Table_1_The Second Oncogenic Hit Determines the Cell Fate of ETV6-RUNX1 Positive Leukemia.XLSX

ETV6-RUNX1 is almost exclusively associated with childhood B-cell acute lymphoblastic leukemia (B-ALL), but the consequences of ETV6-RUNX1 expression on cell lineage decisions during B-cell leukemogenesis are completely unknown. Clinically silent ETV6-RUNX1 preleukemic clones are frequently found in neonatal cord blood, but few carriers develop B-ALL as a result of secondary genetic alterations. The understanding of the mechanisms underlying the first transforming steps could greatly advance the development of non-toxic prophylactic interventions. Using genetic lineage tracing, we examined the capacity of ETV6-RUNX1 to instruct a malignant phenotype in the hematopoietic lineage by cell-specific Cre-mediated activation of ETV6-RUNX1 from the endogenous Etv6 gene locus. Here we show that, while ETV6-RUNX1 has the propensity to trigger both T- and B-lymphoid malignancies, it is the second hit that determines tumor cell identity. To instigate leukemia, both oncogenic hits must place early in the development of hematopoietic/precursor cells, not in already committed B-cells. Depending on the nature of the second hit, the resulting B-ALLs presented distinct entities that were clearly separable based on their gene expression profiles. Our findings give a novel mechanistic insight into the early steps of ETV6-RUNX1+ B-ALL development and might have major implications for the potential development of ETV6-RUNX1+ B-ALL prevention strategies.

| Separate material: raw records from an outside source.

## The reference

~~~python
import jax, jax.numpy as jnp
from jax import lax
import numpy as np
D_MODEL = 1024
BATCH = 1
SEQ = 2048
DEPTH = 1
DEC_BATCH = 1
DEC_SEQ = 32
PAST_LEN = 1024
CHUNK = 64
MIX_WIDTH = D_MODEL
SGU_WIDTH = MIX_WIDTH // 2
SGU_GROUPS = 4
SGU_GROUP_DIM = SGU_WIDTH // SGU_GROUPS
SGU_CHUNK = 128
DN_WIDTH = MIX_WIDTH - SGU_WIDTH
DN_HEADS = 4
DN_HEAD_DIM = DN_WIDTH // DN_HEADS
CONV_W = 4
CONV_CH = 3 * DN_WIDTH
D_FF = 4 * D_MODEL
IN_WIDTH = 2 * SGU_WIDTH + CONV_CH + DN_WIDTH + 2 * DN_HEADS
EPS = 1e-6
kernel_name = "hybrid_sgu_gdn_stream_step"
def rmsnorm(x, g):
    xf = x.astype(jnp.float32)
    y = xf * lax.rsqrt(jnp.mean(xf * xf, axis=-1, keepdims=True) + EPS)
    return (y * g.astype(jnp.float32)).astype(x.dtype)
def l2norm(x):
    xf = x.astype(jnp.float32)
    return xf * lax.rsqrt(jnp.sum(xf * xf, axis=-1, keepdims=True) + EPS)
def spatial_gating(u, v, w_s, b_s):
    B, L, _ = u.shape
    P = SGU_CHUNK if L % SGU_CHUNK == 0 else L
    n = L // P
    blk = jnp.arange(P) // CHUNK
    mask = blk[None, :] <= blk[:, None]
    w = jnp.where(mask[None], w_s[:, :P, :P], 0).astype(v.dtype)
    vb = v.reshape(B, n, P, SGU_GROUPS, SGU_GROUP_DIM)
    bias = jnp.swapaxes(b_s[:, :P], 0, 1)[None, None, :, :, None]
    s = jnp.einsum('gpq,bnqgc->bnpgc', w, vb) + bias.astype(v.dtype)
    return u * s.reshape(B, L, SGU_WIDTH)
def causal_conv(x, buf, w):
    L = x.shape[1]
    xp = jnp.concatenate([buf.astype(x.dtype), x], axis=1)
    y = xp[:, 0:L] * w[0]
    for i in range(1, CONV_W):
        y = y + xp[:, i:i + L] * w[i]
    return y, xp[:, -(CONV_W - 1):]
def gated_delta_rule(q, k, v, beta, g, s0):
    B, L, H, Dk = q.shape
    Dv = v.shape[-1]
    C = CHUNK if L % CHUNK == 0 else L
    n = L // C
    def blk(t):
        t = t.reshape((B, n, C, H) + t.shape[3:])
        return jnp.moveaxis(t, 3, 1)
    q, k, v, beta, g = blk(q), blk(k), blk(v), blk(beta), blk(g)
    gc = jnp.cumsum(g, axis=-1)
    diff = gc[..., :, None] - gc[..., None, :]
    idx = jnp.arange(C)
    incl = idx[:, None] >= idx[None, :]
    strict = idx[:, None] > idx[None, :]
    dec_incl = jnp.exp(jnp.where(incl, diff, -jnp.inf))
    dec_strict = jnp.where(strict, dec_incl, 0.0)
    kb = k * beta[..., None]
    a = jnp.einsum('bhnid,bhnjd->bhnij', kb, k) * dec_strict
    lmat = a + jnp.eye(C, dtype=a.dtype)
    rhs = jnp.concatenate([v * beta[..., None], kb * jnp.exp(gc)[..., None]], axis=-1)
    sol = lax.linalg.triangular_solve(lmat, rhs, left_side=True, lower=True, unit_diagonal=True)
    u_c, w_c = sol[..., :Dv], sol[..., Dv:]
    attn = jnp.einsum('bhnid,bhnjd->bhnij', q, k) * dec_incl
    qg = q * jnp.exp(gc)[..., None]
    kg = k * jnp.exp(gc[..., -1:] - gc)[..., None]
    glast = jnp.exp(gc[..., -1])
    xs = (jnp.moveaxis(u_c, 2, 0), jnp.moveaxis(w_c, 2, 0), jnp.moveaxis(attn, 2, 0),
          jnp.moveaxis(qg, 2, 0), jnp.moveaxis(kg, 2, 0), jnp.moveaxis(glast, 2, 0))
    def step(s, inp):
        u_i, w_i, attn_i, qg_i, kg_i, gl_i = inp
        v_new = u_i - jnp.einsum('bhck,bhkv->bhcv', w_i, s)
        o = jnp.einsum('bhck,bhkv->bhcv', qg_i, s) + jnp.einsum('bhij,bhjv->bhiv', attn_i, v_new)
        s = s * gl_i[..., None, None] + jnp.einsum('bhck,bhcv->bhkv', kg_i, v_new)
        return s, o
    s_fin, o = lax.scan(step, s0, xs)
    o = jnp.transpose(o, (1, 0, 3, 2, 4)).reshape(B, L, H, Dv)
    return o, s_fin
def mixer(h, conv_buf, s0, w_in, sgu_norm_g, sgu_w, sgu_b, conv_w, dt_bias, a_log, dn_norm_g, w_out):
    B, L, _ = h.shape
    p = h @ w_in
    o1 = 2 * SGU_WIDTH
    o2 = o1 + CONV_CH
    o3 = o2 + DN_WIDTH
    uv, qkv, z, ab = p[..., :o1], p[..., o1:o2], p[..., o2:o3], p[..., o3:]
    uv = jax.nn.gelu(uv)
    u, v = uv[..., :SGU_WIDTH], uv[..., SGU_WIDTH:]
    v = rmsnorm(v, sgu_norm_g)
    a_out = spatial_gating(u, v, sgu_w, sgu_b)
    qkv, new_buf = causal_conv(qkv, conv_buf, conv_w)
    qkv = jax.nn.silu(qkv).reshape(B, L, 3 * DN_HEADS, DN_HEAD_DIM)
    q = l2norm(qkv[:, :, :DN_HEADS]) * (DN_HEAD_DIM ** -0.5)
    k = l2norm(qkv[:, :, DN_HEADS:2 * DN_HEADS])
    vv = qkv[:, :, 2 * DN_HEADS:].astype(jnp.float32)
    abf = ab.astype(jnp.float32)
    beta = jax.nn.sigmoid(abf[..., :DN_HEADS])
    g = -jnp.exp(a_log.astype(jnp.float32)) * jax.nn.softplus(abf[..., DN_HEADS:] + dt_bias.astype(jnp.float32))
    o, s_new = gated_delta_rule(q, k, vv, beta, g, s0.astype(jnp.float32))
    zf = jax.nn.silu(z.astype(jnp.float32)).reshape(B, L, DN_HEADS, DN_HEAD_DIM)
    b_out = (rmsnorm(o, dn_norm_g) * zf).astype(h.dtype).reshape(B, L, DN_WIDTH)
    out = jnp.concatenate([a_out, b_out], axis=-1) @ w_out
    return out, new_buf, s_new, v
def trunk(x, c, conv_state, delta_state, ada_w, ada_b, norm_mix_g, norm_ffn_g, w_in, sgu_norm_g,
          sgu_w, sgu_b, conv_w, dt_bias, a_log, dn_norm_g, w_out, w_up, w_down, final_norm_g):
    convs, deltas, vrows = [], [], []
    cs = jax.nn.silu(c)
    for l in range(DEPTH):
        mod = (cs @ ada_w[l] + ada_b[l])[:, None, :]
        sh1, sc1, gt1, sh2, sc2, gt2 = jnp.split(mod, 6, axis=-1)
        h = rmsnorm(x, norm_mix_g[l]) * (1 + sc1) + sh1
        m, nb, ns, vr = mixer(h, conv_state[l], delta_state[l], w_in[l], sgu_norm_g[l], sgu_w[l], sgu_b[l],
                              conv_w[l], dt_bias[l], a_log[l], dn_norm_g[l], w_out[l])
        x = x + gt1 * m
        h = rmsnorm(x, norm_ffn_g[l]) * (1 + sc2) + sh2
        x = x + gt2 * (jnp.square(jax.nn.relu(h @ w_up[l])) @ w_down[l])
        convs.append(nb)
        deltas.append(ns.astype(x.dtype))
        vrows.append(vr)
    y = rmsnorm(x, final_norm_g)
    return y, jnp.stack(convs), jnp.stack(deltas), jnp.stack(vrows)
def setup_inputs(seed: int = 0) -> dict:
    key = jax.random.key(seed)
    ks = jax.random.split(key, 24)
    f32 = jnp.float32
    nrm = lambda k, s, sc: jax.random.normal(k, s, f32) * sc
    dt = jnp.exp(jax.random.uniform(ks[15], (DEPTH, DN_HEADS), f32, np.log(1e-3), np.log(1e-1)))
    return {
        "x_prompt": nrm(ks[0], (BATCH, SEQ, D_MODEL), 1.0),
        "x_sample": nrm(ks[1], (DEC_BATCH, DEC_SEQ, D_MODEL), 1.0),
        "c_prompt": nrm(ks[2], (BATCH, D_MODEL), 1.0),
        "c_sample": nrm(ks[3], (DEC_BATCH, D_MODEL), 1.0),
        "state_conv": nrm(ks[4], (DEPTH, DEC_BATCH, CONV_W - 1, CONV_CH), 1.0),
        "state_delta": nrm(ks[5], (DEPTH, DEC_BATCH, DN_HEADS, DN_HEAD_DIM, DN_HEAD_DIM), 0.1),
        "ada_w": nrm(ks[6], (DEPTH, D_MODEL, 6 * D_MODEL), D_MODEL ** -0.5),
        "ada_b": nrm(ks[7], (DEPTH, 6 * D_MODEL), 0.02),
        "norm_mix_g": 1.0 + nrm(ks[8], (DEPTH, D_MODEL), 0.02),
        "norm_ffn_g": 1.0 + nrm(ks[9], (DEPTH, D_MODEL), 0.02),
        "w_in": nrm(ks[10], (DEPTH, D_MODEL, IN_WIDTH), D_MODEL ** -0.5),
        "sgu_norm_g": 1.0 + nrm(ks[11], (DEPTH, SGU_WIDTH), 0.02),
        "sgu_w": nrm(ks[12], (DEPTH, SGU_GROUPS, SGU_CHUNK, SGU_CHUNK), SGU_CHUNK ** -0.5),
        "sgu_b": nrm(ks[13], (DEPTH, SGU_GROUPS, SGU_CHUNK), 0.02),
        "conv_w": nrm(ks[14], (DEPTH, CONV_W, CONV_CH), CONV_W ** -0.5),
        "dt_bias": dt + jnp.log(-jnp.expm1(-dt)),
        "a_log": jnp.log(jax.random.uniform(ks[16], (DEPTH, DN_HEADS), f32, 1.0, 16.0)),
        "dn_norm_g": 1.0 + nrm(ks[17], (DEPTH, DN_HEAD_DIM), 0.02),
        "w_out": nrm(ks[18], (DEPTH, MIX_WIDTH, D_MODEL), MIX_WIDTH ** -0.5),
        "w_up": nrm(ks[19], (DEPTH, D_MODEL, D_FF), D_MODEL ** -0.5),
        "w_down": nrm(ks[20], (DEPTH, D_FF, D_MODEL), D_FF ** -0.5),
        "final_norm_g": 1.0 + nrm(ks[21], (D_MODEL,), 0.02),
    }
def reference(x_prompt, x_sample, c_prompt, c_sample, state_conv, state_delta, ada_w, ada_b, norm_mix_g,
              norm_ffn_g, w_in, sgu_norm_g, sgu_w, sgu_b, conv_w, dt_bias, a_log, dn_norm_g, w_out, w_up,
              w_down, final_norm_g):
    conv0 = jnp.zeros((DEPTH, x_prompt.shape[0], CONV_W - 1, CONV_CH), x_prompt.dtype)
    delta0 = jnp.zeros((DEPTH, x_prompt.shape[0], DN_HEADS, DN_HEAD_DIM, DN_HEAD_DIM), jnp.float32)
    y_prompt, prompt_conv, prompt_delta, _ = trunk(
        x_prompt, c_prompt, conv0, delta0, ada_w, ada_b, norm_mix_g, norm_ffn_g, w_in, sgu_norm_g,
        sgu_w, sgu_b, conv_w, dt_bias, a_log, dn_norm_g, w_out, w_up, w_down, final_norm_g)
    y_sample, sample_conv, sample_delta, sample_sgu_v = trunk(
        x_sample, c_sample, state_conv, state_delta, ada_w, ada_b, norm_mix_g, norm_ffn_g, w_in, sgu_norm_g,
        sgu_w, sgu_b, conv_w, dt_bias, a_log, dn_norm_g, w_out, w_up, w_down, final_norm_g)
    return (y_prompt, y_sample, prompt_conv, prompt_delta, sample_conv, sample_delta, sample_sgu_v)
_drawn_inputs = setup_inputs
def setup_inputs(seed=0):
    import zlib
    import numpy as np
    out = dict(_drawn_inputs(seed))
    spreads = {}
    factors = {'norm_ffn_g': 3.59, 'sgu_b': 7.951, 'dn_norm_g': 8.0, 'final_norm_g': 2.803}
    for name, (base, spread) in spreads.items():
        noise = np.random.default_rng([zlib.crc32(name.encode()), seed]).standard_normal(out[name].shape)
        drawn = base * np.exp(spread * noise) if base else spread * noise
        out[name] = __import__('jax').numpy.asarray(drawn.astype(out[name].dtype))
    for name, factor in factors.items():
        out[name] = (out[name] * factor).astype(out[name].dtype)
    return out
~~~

ETV6-RUNX1基因几乎仅与儿童B细胞急性淋巴细胞白血病（B-ALL）相关联，然而，ETV6-RUNX1表达对B细胞白血病发生过程中细胞谱系决策的影响尚完全未知。临床上，ETV6-RUNX1前白血病克隆在新生儿脐带血中频繁发现，但仅有少数携带者因继发性基因变异而发展为B-ALL。对导致首次转化步骤的机制的理解，将极大推动非毒性预防干预措施的发展。通过遗传谱系追踪，我们考察了ETV6-RUNX1通过细胞特异性Cre介导的从内源性Etv6基因座激活ETV6-RUNX1的能力，以指导造血谱系中的恶性表型。本研究表明，虽然ETV6-RUNX1具有引发T和B淋巴系恶性肿瘤的倾向，但决定肿瘤细胞身份的是第二次打击。为了引发白血病，两次致癌打击必须发生在造血/祖细胞发育的早期阶段，而不是在已经分化的B细胞中。根据第二次打击的性质，由此产生的B-ALL呈现出不同的实体，这些实体可以根据其基因表达谱明确区分。我们的发现为ETV6-RUNX1+ B-ALL早期发展的机制提供了新的见解，并可能对潜在的开发ETV6-RUNX1+ B-ALL预防策略具有重大意义。